Jurado declara a Live Nation y Ticketmaster un monopolio anticompetitivo
La decisión ofrece una mirada sin precedentes a las operaciones de una compañía que domina la industria del entretenimiento

Un jurado en Estados Unidos ha dictaminado que el gigante del entretenimiento Live Nation y su subsidiaria Ticketmaster ejercen un monopolio perjudicial sobre los principales recintos de conciertos, marcando una significativa derrota para la empresa en una demanda presentada por decenas de estados.
La decisión, emitida el miércoles por un jurado federal en Manhattan tras cuatro días de deliberación, ofrece una mirada sin precedentes a las operaciones de una compañía que domina la industria del entretenimiento en vivo tanto en Estados Unidos como a nivel internacional.
Live Nation Entertainment posee y opera cientos de recintos, además de controlar la contratación de artistas en muchos de ellos o tener participaciones accionarias. Por su parte, su filial Ticketmaster es ampliamente reconocida como la mayor vendedora de entradas para eventos en vivo a nivel mundial.
El caso civil, iniciado originalmente por el gobierno federal de Estados Unidos, acusó a Live Nation de utilizar su vasta influencia para sofocar la competencia, por ejemplo, impidiendo que los recintos trabajaran con múltiples proveedores de boletos.

“Es hora de exigirles cuentas”, manifestó Jeffrey Kessler, abogado de los estados, en su alegato final, al calificar a Live Nation como un “bully monopolístico” que eleva los precios para quienes compran boletos.
Live Nation insistió en que no es un monopolio y sostuvo que los artistas, los equipos deportivos y los recintos deciden los precios y las prácticas de venta de entradas. Un abogado de la empresa afirmó que su tamaño era simplemente resultado de la excelencia y el esfuerzo.
“El éxito no va en contra de las leyes antimonopolio en Estados Unidos”, señaló el abogado David Marriott en su conclusión.

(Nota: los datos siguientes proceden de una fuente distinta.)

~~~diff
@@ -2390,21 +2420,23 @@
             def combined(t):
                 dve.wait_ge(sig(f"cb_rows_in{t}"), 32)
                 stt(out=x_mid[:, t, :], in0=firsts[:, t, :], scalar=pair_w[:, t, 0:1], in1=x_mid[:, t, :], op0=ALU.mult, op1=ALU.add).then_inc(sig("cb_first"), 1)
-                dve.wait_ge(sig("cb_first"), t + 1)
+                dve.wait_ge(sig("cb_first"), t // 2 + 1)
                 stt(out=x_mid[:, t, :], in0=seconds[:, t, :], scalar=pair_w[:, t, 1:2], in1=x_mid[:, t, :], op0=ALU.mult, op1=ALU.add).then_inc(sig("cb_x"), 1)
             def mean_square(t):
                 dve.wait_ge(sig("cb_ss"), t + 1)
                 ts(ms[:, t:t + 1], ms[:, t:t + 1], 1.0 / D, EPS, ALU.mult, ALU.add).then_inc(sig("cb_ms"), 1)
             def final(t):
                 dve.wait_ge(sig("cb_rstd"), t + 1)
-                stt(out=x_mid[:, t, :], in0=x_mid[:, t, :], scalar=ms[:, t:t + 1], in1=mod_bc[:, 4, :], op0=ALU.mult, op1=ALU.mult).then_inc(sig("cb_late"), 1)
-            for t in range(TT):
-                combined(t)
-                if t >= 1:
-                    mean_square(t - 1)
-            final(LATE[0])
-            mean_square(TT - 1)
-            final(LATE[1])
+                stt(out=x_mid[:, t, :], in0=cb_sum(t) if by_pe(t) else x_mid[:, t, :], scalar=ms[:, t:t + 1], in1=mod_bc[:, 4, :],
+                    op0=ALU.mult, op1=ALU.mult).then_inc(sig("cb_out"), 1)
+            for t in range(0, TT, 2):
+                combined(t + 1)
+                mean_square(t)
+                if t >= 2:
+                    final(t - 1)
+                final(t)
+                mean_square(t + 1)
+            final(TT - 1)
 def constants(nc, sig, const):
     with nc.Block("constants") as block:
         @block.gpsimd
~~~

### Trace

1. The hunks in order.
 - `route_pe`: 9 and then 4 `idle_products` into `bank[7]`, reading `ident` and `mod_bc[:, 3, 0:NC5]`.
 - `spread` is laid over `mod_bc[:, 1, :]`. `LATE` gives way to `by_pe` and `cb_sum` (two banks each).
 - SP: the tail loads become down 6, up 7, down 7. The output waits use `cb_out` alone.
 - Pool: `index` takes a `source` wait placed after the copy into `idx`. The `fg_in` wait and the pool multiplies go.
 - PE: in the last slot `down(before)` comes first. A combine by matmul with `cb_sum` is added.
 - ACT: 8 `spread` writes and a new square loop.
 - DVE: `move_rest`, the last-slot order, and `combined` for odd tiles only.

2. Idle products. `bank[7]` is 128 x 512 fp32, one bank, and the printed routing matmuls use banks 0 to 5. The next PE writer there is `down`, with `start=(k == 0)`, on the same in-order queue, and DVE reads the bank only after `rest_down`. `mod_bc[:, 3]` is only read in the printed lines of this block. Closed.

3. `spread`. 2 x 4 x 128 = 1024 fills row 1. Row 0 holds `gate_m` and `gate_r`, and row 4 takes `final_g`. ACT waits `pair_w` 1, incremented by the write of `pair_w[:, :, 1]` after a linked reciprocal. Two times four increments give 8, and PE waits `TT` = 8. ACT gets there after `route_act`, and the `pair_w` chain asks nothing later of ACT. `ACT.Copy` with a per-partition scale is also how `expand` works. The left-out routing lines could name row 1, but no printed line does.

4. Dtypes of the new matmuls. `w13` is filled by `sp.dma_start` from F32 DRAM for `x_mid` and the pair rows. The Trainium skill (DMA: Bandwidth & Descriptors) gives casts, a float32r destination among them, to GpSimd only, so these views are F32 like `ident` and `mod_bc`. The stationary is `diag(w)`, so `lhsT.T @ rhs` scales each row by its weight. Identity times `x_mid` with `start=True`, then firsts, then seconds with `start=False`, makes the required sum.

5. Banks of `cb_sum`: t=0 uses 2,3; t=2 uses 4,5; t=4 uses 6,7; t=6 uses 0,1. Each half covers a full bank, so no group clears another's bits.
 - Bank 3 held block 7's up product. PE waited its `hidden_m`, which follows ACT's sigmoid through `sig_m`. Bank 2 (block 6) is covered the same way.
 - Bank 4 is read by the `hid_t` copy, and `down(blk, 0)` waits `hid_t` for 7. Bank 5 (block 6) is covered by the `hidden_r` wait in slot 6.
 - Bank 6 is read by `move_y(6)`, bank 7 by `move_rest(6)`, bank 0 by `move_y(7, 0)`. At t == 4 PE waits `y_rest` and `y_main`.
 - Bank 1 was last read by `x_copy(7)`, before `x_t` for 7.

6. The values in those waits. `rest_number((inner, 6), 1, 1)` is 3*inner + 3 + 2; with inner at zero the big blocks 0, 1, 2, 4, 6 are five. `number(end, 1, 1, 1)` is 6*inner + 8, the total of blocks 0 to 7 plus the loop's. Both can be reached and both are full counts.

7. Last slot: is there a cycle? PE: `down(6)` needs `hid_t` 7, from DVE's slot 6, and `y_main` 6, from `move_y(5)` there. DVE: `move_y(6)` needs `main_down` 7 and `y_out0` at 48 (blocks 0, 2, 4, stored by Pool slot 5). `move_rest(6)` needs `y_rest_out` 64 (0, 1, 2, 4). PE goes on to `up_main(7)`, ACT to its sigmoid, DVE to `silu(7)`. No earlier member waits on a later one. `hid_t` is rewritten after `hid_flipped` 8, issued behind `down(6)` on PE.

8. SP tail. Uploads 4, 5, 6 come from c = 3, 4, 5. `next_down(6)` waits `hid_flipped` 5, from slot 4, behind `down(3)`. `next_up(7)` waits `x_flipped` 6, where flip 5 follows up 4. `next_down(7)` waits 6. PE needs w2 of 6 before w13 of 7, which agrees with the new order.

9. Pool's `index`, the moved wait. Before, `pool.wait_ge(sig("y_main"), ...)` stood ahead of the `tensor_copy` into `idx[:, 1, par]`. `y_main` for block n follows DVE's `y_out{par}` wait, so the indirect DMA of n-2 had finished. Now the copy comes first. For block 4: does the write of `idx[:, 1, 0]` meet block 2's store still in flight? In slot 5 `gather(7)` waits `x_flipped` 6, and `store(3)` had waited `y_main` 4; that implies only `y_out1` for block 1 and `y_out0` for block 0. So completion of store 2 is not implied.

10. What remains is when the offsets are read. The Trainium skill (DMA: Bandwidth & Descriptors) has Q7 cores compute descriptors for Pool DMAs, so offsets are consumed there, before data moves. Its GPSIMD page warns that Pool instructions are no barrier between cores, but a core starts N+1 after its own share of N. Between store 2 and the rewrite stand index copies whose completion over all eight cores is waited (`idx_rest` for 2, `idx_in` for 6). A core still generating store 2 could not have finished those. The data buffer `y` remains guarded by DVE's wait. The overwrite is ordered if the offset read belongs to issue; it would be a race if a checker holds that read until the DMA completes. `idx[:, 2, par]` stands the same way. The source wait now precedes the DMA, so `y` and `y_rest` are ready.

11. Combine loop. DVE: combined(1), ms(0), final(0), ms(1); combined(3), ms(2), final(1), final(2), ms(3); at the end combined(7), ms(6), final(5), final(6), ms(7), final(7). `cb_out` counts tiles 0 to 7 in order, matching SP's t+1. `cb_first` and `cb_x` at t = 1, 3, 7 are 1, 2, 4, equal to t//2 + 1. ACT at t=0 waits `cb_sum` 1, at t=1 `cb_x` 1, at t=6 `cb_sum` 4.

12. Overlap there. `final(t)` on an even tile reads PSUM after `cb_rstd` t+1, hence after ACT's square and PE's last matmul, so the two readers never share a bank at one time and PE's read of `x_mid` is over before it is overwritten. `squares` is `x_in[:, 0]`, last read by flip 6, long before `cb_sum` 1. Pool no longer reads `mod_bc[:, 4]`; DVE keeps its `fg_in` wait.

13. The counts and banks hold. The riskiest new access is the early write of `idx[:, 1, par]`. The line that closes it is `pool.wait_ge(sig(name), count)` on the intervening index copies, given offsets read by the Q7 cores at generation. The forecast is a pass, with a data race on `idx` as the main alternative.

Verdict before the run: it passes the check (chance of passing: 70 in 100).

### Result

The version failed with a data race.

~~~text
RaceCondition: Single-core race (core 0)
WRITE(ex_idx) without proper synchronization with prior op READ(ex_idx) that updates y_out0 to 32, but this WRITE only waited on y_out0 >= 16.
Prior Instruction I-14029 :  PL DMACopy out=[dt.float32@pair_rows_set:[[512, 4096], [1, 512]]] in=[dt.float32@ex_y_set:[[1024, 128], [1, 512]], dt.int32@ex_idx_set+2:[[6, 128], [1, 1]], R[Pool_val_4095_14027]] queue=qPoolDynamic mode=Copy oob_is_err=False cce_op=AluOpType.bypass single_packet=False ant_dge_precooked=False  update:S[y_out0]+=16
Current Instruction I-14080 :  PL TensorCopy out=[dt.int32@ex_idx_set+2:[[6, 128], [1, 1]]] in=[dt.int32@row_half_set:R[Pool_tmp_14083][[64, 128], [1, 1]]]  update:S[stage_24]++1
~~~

Ticketmaster se fundó en 1976 y se fusionó con Live Nation en 2010. La empresa ahora controla el 86% del mercado de conciertos y el 73% del mercado total cuando se incluyen los eventos deportivos, según Kessler.
Ticketmaster ha suscitado desde hace tiempo la indignación de los fans y de algunos artistas. Los titanes del grunge Pearl Jam se enfrentaron al negocio en la década de 1990, e incluso presentaron una queja antimonopolio ante el Departamento de Justicia de Estados Unidos, que entonces declinó llevar el caso.
Décadas después, el Departamento de Justicia, junto con decenas de estados, presentó la demanda actual durante el gobierno del entonces presidente demócrata Joe Biden. A los pocos días de iniciado el juicio, el gobierno del presidente republicano Donald Trump anunció un acuerdo para resolver sus reclamaciones contra Live Nation.
El acuerdo incluyó un tope a las tarifas de servicio en algunos anfiteatros, además de nuevas opciones de venta de entradas para promotores y recintos, lo que potencialmente les permitiría, aunque sin obligarlos, abrir la puerta a competidores de Ticketmaster como SeatGeek o AXS. Pero el acuerdo no obliga a Live Nation a separarse de Ticketmaster.
Un puñado de estados se sumó al acuerdo. Pero más de 30 siguieron adelante con el juicio, al afirmar que el gobierno federal no obtuvo suficientes concesiones de Live Nation.
El juicio llevó al estrado al director general de Live Nation, Michael Rapino, a quien interrogaron sobre asuntos que incluyeron el fiasco de la venta de entradas de Taylor Swift en 2022. Rapino culpó a un ciberataque.
En el proceso también se difundieron mensajes internos de un ejecutivo de Live Nation en los que declaraba que algunos precios eran “escandalosos”, calificaba a los clientes de ser “tan estúpidos” y se jactaba de que la empresa “les está robando a manos llenas, baby”. El ejecutivo, Benjamin Baker, testificó con tono de disculpa que los mensajes eran “muy inmaduros e inaceptables”.